AAAR 32nd Annual Conference
September 30 - October 4, 2013
Oregon Convention Center
Portland, Oregon, USA
Abstract View
In-Situ Chemical Characterization of Sub-micron Organic Aerosols Using Direct Analysis in Real Time Mass Spectrometry (DART-MS): The Effect of Aerosol Size and Volatility
MAN NIN CHAN, Theodora Nah, Kevin Wilson, Lawrence Berkeley National Laboratory
Abstract Number: 499 Working Group: Aerosol Chemistry
Abstract Direct Analysis in Real Time (DART) mass spectrometry is an atmospheric pressure ionization technique suitable for in situ chemical analysis of organic aerosols. The mass spectra are obtained by introducing a stream of nanometer-sized aerosols into the ionization region, which is an open space between the DART ionization source and the atmospheric inlet of mass spectrometer. Model single component aerosols are used to show how the aerosol size and volatility influence the measured ion signals at different DART gas temperatures.

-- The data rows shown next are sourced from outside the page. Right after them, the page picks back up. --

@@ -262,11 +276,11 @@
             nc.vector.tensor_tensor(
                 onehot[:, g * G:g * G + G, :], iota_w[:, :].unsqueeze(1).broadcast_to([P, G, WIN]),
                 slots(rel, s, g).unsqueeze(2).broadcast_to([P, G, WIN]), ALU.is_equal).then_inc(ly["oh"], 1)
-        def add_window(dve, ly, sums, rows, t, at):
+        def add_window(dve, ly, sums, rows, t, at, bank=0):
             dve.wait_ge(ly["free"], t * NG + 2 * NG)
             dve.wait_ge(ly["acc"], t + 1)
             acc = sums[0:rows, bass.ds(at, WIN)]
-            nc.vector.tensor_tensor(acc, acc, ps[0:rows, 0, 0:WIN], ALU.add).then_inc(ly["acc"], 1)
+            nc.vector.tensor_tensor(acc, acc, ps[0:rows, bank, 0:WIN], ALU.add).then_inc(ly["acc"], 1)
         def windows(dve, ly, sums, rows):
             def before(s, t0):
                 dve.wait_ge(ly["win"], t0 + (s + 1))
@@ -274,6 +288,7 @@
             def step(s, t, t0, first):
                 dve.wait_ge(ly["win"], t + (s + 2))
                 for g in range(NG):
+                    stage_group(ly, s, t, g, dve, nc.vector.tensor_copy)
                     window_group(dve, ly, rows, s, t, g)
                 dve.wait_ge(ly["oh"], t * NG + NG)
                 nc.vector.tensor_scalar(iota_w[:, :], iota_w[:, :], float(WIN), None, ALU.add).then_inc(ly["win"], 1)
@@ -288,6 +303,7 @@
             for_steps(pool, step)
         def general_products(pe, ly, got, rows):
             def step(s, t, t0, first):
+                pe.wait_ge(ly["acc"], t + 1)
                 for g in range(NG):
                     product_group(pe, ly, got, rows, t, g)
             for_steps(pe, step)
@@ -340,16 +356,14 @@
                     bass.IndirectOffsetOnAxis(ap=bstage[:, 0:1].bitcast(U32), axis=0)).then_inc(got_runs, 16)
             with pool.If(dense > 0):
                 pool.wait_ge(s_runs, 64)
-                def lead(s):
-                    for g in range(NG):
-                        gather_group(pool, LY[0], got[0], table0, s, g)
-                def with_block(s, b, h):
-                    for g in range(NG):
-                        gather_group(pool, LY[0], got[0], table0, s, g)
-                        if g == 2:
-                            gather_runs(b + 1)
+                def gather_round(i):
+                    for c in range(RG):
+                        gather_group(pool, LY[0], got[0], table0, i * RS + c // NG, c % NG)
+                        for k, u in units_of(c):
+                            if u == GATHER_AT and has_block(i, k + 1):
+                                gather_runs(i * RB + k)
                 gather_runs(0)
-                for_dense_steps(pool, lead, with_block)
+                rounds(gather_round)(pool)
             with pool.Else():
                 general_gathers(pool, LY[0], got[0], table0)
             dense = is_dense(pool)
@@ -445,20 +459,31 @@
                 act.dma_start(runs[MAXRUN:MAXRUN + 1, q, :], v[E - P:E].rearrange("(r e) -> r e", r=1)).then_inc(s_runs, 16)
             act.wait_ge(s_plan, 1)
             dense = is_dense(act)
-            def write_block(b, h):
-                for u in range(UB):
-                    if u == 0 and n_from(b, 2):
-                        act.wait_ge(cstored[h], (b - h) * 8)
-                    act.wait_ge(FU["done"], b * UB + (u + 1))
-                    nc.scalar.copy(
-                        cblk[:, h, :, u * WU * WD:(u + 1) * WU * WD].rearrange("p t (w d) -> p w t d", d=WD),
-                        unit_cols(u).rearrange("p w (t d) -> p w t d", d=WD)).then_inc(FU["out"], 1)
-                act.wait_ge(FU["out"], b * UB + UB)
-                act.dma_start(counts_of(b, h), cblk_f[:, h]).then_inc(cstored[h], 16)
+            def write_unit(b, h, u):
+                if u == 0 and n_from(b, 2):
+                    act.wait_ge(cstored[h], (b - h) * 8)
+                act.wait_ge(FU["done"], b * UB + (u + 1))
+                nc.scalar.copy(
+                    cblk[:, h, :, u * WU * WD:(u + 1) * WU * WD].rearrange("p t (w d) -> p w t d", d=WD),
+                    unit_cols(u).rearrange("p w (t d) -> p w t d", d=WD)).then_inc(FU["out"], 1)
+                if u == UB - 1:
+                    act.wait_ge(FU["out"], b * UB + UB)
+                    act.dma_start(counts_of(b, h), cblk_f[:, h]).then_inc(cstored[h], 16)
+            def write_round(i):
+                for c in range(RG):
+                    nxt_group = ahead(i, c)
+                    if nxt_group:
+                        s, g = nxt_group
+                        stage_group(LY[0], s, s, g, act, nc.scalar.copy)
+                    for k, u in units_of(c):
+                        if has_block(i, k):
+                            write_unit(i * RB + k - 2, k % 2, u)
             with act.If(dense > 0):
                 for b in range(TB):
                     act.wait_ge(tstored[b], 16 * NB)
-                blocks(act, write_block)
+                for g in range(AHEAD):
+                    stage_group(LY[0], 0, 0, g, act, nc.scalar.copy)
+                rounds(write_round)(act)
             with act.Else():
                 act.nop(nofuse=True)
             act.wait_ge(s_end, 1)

We found that for equivalent aerosol mass concentrations, the ion signal scales with particle surface area, with smaller diameter oleic acid aerosols yielding higher ion signals relative to larger diameter aerosols. For the aerosols of the same size, but different vapor pressures, the ion signal is larger for more volatile succinic acid aerosols than less volatile adipic and suberic acid aerosols. While the aerosols are not completely vaporized in the ionization region, the radial probing depth for these model aerosols range from 1 to 10 nm. The magnitude depends upon the physiochemical properties of the aerosols and DART gas temperature. An aerosol evaporation model is proposed to explain the correlation between the measured ion signal and aerosol size and volatility. We also demonstrate the potential application of DART for in situ chemically analyzing wet aerosol particles.